# Data to use
- Opening Delimiter -

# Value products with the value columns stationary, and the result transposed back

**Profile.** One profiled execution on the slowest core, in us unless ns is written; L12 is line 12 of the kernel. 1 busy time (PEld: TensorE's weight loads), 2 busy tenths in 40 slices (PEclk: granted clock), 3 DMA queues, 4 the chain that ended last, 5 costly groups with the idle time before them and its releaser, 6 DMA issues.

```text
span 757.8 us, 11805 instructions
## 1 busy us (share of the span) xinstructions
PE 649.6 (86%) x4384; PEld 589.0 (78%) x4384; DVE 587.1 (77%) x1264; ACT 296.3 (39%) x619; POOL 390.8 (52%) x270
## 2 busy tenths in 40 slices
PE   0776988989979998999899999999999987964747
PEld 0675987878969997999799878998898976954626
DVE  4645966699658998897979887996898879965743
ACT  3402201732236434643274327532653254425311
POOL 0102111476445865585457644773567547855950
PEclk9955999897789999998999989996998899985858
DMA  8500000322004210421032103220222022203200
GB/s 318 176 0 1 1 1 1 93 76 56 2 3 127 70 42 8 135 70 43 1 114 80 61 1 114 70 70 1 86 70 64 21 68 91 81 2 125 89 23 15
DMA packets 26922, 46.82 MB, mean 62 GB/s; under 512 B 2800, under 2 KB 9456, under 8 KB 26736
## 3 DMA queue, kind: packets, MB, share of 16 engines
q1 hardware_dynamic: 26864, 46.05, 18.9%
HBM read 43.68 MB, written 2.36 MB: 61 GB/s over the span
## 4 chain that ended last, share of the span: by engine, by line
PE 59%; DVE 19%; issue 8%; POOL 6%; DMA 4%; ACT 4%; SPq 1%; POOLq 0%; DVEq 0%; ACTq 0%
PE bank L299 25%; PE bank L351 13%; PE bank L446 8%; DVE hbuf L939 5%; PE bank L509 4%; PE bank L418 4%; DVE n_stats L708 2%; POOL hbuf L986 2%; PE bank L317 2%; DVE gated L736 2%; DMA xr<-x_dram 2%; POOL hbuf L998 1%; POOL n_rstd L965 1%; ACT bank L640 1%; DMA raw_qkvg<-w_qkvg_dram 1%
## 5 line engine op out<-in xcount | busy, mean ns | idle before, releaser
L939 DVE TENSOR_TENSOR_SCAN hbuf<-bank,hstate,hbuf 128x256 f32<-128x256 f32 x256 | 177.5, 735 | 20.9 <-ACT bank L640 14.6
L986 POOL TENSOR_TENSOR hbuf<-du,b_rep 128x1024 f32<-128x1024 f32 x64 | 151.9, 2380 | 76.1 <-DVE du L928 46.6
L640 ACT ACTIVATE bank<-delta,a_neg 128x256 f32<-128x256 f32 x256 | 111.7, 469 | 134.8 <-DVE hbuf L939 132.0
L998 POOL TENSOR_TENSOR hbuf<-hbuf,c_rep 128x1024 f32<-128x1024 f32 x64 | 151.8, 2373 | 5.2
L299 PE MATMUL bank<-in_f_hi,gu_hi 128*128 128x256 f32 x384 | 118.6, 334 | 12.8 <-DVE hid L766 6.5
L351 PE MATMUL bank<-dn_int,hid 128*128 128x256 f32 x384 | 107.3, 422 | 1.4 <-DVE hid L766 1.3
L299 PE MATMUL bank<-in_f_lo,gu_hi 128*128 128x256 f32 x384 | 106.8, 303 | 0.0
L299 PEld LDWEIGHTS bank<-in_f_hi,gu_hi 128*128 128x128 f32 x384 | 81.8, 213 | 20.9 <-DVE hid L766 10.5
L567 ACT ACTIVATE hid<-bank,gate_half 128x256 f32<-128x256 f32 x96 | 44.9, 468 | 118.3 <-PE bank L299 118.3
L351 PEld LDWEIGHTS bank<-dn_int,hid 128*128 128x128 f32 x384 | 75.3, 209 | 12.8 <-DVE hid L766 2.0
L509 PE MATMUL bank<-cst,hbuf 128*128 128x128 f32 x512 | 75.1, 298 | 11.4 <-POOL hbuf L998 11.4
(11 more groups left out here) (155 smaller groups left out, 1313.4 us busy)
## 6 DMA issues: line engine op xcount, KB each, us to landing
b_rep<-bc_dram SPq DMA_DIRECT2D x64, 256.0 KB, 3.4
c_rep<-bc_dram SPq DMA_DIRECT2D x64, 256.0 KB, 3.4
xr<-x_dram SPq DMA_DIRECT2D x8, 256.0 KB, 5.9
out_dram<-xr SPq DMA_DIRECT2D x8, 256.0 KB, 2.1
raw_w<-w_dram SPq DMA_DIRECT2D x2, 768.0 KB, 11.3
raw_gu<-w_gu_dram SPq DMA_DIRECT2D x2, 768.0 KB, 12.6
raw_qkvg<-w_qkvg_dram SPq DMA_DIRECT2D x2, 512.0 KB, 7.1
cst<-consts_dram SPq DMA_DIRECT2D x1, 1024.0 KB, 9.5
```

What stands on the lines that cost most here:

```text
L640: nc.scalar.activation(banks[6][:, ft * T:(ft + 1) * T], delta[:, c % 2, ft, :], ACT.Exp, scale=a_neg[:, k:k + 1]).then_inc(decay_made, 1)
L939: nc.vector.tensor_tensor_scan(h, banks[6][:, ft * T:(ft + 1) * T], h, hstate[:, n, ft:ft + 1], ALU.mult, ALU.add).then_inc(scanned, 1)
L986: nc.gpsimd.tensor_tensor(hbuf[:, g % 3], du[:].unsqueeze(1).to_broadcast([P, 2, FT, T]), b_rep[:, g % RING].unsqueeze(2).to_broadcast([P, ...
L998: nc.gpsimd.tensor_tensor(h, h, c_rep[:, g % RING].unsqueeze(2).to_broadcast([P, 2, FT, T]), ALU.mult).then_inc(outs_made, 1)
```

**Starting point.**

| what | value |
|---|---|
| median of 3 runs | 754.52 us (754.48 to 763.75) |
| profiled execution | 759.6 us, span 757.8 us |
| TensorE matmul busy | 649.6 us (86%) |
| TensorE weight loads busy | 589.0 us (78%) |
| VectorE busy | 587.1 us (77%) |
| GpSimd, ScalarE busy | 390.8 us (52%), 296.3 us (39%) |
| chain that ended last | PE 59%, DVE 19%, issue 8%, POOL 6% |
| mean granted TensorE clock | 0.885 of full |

- Closing Delimiter -

# Requirement
Every record should be printed again exactly as it reads.

# Response
# Value products with the value columns stationary, and the result transposed back

**Profile.** One profiled execution on the slowest core, in us unless ns is written; L12 is line 12 of the kernel. 1 busy time (PEld: TensorE's weight loads), 2 busy tenths in 40 slices (PEclk: granted clock), 3 DMA queues, 4 the chain that ended last, 5 costly groups with the idle time before them and its releaser, 6 DMA issues.

```text
span 757.8 us, 11805 instructions
## 1 busy us (share of the span) xinstructions
PE 649.6 (86%) x4384; PEld 589.0 (78%) x4384; DVE 587.1 (77%) x1264; ACT 296.3 (39%) x619; POOL 390.8 (52%) x270
## 2 busy tenths in 40 slices
PE   0776988989979998999899999999999987964747
PEld 0675987878969997999799878998898976954626
DVE  4645966699658998897979887996898879965743
ACT  3402201732236434643274327532653254425311
POOL 0102111476445865585457644773567547855950
PEclk9955999897789999998999989996998899985858
DMA  8500000322004210421032103220222022203200
GB/s 318 176 0 1 1 1 1 93 76 56 2 3 127 70 42 8 135 70 43 1 114 80 61 1 114 70 70 1 86 70 64 21 68 91 81 2 125 89 23 15
DMA packets 26922, 46.82 MB, mean 62 GB/s; under 512 B 2800, under 2 KB 9456, under 8 KB 26736
## 3 DMA queue, kind: packets, MB, share of 16 engines
q1 hardware_dynamic: 26864, 46.05, 18.9%
HBM read 43.68 MB, written 2.36 MB: 61 GB/s over the span
## 4 chain that ended last, share of the span: by engine, by line
PE 59%; DVE 19%; issue 8%; POOL 6%; DMA 4%; ACT 4%; SPq 1%; POOLq 0%; DVEq 0%; ACTq 0%
PE bank L299 25%; PE bank L351 13%; PE bank L446 8%; DVE hbuf L939 5%; PE bank L509 4%; PE bank L418 4%; DVE n_stats L708 2%; POOL hbuf L986 2%; PE bank L317 2%; DVE gated L736 2%; DMA xr<-x_dram 2%; POOL hbuf L998 1%; POOL n_rstd L965 1%; ACT bank L640 1%; DMA raw_qkvg<-w_qkvg_dram 1%
## 5 line engine op out<-in xcount | busy, mean ns | idle before, releaser
L939 DVE TENSOR_TENSOR_SCAN hbuf<-bank,hstate,hbuf 128x256 f32<-128x256 f32 x256 | 177.5, 735 | 20.9 <-ACT bank L640 14.6
L986 POOL TENSOR_TENSOR hbuf<-du,b_rep 128x1024 f32<-128x1024 f32 x64 | 151.9, 2380 | 76.1 <-DVE du L928 46.6
L640 ACT ACTIVATE bank<-delta,a_neg 128x256 f32<-128x256 f32 x256 | 111.7, 469 | 134.8 <-DVE hbuf L939 132.0
L998 POOL TENSOR_TENSOR hbuf<-hbuf,c_rep 128x1024 f32<-128x1024 f32 x64 | 151.8, 2373 | 5.2
L299 PE MATMUL bank<-in_f_hi,gu_hi 128*128 128x256 f32 x384 | 118.6, 334 | 12.8 <-DVE hid L766 6.5
L351 PE MATMUL bank<-dn_int,hid 128*128 128x256 f32 x384 | 107.3, 422 | 1.4 <-DVE hid L766 1.3
L299 PE MATMUL bank<-in_f_lo,gu_hi 128*128 128x256 f32 x384 | 106.8, 303 | 0.0
L299 PEld LDWEIGHTS bank<-in_f_hi,gu_hi 128*128 128x128 f32 x384 | 81.8, 213 | 20.9 <-DVE hid L766 10.5
L567 ACT ACTIVATE hid<-bank,gate_half 128x256 f32<-128x256 f32 x96 | 44.9, 468 | 118.3 <-PE bank L299 118.3
L351 PEld LDWEIGHTS bank<-dn_int,hid 128*128 128x128 f32 x384 | 75.3, 209 | 12.8 <-DVE hid L766 2.0
L509 PE MATMUL bank<-cst,hbuf 128*128 128x128 f32 x512 | 75.1, 298 | 11.4 <-POOL hbuf L998 11.4
(11 more groups left out here) (155 smaller groups left out, 1313.4 us busy)
## 6 DMA issues: line engine op xcount, KB each, us to landing
b_rep<-bc_dram SPq DMA_DIRECT2D x64, 256.0 KB, 3.4
c_rep<-bc_dram SPq DMA_DIRECT2D x64, 256.0 KB, 3.4
xr<-x_dram SPq DMA_DIRECT2D x8, 256.0 KB, 5.9
out_dram<-xr SPq DMA_DIRECT2D x8, 256.0 KB, 2.1
raw_w<-w_dram SPq DMA_DIRECT2D x2, 768.0 KB, 11.3
raw_gu<-w_gu_dram SPq DMA_DIRECT2D x2, 768.0 KB, 12.6
raw_qkvg<-w_qkvg_dram SPq DMA_DIRECT2D x2, 512.0 KB, 7.1
cst<-consts_dram SPq DMA_DIRECT2D x1, 1024.0 KB, 9.5
```

What stands on the lines that cost most here:

```text
L640: nc.scalar.activation(banks[6][:, ft * T:(ft + 1) * T], delta[:, c % 2, ft, :], ACT.Exp, scale=a_neg[:, k:k + 1]).then_inc(decay_made, 1)
L939: nc.vector.tensor_tensor_scan(h, banks[6][:, ft * T:(ft + 1) * T], h, hstate[:, n, ft:ft + 1], ALU.mult, ALU.add).then_inc(scanned, 1)
L986: nc.gpsimd.tensor_tensor(hbuf[:, g % 3], du[:].unsqueeze(1).to_broadcast([P, 2, FT, T]), b_rep[:, g % RING].unsqueeze(2).to_broadcast([P, ...
L998: nc.gpsimd.tensor_tensor(h, h, c_rep[:, g % RING].unsqueeze(2).to_broadcast([P, 2, FT, T]), ALU.mult).then_inc(outs_made, 1)
```

**Starting point.**

| what | value |
|---|---|
| median of 3 runs | 754.52 us (754.48 to 763.75) |
| profiled execution | 759.6 us, span 757.8 us |
| TensorE matmul busy | 649.6 us (86%) |
| TensorE weight loads busy | 589.0 us (78%) |
| VectorE busy | 587.1 us (77%) |
| GpSimd, ScalarE busy | 390.8 us (52%), 296.3 us (39%) |
| chain that ended last | PE 59%, DVE 19%, issue 8%, POOL 6% |
| mean granted TensorE clock | 0.885 of full |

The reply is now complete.